Structurally Informed Document Classification of Norwegian Job Announcements

Moldestad, Celina Utnegaard

Master thesis

View/Open

Moldestad_thesis.pdf (1.595Mb)

Year

2019

Abstract

The Norwegian Welfare Administration (NAV) annually posts a large dataset of job announcements. Each announcement is classified with an occupation code, and today NAV performs this classification of announcements manually with respect to the International Standard Classification of Occupations (ISCO). This manual registration is time-consuming and human judgment could in principle introduce an element of variation across different annotators in the interpretation of ISCO codes. An automated approach using machine learning could potentially alleviate these problems. This thesis presents research and experiments on the task of classifying Norwegian job announcements, using natural language processing and convolutional neural networks.
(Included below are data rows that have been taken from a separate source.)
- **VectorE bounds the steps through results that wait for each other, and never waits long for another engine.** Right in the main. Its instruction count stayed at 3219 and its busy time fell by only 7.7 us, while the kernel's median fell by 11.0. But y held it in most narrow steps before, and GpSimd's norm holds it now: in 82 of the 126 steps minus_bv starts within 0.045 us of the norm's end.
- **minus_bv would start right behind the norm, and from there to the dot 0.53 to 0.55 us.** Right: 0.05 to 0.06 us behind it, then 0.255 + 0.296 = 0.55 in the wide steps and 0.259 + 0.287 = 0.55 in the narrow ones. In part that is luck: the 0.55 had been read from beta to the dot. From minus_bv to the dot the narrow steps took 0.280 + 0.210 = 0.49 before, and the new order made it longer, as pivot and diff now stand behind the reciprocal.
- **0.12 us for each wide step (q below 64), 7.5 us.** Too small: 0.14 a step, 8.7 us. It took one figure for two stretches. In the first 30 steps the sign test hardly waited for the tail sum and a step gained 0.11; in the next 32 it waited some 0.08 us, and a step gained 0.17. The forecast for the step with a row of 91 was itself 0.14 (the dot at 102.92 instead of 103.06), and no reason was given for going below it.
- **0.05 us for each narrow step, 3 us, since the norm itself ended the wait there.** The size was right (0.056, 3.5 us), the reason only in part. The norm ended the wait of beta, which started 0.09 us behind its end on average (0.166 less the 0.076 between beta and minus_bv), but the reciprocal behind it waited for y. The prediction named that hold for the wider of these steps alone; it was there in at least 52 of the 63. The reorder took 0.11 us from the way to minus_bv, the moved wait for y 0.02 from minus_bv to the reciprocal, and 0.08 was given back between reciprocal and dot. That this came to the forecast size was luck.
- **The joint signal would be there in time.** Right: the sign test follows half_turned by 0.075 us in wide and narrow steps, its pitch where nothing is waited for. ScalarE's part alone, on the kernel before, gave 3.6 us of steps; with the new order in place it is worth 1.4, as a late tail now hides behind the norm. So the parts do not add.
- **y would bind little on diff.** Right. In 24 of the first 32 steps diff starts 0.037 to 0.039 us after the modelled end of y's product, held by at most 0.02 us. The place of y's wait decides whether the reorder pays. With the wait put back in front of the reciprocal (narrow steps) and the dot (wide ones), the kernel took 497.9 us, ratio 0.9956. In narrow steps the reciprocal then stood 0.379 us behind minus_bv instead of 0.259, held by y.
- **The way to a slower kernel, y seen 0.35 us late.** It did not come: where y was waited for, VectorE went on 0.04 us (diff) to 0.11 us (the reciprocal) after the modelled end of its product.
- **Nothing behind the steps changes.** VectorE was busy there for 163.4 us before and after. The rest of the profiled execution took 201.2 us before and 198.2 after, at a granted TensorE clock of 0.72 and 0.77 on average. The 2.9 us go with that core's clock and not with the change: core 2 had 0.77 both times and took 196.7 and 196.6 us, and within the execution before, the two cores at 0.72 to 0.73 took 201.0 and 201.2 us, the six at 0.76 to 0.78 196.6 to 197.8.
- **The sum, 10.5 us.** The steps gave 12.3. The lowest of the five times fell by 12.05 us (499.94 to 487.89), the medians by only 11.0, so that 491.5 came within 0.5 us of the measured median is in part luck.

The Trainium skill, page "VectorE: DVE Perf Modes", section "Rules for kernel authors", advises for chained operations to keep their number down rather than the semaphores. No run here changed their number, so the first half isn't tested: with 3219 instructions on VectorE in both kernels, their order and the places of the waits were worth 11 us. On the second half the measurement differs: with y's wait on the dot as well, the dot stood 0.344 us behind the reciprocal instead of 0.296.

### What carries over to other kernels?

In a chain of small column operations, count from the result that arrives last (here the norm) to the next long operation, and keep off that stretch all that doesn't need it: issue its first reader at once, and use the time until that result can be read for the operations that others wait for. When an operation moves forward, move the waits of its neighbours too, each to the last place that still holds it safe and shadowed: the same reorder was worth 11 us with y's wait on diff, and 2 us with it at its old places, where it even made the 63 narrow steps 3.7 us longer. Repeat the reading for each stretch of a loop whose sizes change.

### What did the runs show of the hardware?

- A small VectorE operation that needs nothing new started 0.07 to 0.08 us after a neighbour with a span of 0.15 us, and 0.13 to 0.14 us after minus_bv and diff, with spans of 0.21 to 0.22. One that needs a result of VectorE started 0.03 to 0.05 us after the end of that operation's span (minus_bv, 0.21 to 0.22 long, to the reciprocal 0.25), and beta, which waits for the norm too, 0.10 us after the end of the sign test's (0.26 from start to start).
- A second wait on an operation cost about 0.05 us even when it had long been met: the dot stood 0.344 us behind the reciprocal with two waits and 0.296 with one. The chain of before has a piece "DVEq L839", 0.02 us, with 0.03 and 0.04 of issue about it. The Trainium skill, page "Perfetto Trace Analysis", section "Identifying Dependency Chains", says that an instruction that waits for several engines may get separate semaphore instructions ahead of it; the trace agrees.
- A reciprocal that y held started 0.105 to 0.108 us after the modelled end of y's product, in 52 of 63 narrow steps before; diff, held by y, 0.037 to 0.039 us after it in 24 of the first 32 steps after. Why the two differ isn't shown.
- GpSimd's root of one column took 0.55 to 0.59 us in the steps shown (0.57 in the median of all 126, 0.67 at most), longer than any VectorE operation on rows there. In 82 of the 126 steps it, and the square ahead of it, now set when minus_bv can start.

We present these public data collections and perform data exploration and analysis. This thesis addresses two different topics which we, later on, combine in the hope of increasing the accuracy of the classifier. The first topic explores the task of topic segmentation and the second explores the document classification task using a convolutional neural network architecture with dynamic pooling. The pooling regions are based on the variable-sized segments produced by the topic segmentation algorithm. We present strong empirical results and perform a thorough hyperparameter search on the convolutional models with pre-trained word embeddings. This includes a combination of randomized hyperparameter search and well-motivated hyperparameter choices.